■ What the task asks: What lines below mention the word "nbad"? Copy each one.

Data entries
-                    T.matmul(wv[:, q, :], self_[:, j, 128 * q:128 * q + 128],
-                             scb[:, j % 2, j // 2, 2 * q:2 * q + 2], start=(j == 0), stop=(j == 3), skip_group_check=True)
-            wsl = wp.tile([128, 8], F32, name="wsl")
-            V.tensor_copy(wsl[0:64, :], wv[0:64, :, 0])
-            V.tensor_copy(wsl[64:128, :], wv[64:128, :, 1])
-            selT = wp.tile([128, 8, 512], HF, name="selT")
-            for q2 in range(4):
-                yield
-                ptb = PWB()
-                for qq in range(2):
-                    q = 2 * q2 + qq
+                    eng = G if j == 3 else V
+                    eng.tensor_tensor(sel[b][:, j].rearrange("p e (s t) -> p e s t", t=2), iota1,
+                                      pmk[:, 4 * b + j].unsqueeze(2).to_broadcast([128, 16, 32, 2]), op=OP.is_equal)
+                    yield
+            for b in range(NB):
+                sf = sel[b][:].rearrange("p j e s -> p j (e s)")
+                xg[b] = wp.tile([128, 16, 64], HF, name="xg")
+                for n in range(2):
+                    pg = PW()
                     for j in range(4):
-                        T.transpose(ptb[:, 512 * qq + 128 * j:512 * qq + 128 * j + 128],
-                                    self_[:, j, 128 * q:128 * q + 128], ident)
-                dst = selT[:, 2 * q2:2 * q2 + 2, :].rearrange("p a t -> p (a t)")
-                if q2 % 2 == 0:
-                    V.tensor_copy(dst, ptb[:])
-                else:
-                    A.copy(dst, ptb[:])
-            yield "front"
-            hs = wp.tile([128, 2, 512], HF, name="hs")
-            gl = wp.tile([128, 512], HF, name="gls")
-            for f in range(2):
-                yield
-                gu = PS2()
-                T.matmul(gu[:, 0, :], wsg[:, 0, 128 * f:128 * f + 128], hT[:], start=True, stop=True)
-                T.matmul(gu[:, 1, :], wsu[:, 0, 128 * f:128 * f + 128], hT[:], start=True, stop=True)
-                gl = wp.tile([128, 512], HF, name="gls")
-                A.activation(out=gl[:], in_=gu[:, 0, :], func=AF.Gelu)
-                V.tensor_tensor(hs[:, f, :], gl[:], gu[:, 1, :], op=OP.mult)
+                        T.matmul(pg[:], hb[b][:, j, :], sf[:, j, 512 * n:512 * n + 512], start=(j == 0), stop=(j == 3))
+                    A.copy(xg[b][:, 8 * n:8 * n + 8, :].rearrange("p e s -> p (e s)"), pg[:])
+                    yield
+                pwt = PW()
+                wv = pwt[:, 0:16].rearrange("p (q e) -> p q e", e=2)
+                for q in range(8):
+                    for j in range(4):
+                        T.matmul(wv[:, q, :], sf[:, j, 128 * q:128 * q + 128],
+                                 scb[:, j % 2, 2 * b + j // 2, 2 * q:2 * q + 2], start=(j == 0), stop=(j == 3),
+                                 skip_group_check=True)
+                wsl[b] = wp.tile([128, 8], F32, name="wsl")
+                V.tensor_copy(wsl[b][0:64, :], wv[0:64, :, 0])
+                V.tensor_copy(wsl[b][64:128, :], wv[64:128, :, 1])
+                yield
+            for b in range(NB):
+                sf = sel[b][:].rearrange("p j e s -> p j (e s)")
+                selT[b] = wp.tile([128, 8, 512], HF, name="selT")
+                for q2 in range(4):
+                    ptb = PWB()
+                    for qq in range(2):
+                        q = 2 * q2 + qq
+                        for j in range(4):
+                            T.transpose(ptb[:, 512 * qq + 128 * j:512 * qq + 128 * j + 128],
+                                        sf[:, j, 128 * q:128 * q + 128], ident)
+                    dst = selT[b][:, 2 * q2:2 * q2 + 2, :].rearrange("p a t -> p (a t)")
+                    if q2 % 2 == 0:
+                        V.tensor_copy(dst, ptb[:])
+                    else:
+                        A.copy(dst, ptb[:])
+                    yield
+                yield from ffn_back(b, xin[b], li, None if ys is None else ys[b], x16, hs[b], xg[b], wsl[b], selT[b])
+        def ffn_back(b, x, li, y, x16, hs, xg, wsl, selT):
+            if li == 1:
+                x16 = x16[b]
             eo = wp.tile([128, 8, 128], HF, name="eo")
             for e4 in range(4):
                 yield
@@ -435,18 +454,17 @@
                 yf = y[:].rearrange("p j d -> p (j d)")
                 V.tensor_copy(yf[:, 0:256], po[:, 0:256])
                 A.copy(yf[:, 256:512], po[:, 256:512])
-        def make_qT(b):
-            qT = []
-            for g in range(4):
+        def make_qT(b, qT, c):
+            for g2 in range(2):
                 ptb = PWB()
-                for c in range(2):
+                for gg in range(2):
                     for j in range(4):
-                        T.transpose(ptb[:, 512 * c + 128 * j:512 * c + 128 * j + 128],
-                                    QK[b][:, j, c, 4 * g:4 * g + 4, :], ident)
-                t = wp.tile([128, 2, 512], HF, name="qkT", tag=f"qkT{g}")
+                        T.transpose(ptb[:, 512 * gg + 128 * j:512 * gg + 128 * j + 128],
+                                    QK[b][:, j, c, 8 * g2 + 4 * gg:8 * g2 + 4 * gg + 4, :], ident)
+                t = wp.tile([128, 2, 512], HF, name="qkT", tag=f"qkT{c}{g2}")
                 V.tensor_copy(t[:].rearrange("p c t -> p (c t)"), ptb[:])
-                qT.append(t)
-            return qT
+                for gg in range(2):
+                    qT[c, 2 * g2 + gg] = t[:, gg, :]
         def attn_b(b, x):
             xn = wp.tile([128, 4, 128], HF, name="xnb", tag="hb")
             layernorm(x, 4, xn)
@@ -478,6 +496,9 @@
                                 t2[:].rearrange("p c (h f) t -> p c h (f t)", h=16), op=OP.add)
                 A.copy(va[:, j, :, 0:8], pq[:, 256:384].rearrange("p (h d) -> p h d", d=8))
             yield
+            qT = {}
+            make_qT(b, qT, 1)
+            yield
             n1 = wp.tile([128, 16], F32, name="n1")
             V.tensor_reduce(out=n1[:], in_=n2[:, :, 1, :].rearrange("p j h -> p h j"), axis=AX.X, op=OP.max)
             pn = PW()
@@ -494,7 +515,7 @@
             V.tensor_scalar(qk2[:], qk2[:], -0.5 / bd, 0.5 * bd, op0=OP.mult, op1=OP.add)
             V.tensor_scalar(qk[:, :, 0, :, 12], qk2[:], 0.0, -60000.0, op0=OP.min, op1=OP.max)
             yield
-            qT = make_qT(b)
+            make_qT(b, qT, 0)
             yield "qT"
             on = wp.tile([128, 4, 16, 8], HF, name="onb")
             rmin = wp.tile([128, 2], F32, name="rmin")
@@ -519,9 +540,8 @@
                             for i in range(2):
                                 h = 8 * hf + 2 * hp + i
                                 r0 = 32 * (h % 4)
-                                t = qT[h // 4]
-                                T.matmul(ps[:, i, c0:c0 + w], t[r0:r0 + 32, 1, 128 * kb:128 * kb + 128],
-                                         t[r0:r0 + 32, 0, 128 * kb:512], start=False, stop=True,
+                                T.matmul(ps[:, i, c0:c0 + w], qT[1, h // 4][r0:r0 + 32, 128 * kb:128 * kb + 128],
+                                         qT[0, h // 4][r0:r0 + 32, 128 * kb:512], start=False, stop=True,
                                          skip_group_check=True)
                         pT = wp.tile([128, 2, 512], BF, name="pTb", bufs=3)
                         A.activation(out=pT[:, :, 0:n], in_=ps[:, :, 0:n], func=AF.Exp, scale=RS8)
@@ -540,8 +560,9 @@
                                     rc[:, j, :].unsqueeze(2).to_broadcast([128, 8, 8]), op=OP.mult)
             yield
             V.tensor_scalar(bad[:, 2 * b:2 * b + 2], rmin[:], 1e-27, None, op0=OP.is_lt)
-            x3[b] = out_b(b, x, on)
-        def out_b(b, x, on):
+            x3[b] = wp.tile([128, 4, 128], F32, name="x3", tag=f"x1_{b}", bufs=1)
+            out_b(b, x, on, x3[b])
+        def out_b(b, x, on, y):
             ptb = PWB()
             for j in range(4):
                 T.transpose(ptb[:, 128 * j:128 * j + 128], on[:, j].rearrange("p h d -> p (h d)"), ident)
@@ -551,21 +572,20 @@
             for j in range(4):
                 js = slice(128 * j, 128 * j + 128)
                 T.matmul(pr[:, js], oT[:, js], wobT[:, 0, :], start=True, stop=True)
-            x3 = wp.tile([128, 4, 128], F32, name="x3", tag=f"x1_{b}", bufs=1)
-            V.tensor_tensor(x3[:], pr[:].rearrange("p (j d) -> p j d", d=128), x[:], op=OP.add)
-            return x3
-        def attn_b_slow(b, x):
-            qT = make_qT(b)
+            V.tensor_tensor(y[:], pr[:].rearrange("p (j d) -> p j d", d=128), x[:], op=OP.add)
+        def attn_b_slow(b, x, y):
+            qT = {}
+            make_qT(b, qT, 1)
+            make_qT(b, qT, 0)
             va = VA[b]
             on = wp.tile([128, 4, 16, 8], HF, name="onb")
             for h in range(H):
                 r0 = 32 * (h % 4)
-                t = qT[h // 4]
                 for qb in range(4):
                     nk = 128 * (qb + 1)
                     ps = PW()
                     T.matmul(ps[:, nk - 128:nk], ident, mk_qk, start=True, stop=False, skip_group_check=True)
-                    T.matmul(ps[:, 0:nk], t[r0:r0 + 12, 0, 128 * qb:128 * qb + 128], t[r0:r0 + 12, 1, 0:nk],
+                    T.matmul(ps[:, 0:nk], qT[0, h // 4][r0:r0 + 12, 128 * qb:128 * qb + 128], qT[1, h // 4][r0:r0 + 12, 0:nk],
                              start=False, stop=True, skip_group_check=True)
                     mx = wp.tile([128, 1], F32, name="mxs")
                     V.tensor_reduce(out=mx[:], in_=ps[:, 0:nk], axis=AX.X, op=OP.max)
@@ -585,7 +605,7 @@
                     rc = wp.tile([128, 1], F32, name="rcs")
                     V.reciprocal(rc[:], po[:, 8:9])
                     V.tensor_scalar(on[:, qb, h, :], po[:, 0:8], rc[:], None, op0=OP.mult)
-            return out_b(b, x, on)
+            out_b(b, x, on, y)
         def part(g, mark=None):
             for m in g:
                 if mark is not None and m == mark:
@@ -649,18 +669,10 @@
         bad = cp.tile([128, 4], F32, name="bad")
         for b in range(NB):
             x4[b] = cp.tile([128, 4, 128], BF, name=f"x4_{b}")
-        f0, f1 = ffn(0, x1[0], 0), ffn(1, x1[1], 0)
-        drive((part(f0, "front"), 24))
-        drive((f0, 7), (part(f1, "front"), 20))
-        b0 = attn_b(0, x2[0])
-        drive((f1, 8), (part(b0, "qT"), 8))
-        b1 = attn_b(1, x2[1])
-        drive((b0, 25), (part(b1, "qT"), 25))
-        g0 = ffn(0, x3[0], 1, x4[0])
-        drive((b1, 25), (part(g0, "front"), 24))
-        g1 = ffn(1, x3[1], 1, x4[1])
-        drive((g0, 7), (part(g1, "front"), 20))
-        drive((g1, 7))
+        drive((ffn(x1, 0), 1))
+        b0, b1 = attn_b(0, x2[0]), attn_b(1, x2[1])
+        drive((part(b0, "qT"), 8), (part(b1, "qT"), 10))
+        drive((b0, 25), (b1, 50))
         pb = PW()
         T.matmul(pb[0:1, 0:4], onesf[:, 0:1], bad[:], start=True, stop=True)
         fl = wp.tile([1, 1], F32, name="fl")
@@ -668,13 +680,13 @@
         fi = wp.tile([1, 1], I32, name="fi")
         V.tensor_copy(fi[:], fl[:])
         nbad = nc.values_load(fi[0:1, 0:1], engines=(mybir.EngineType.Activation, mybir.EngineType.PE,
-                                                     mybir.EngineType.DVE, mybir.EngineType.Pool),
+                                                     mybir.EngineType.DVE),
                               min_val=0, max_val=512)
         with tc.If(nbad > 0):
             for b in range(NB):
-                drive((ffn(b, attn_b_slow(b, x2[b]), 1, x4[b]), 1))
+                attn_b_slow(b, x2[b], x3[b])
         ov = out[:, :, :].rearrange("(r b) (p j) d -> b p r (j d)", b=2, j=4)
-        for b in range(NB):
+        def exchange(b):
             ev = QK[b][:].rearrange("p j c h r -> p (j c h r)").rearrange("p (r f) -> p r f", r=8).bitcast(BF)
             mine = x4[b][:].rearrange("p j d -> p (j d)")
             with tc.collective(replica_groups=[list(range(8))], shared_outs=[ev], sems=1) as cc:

■ Reply to the exercise:
         nbad = nc.values_load(fi[0:1, 0:1], engines=(mybir.EngineType.Activation, mybir.EngineType.PE,
         with tc.If(nbad > 0):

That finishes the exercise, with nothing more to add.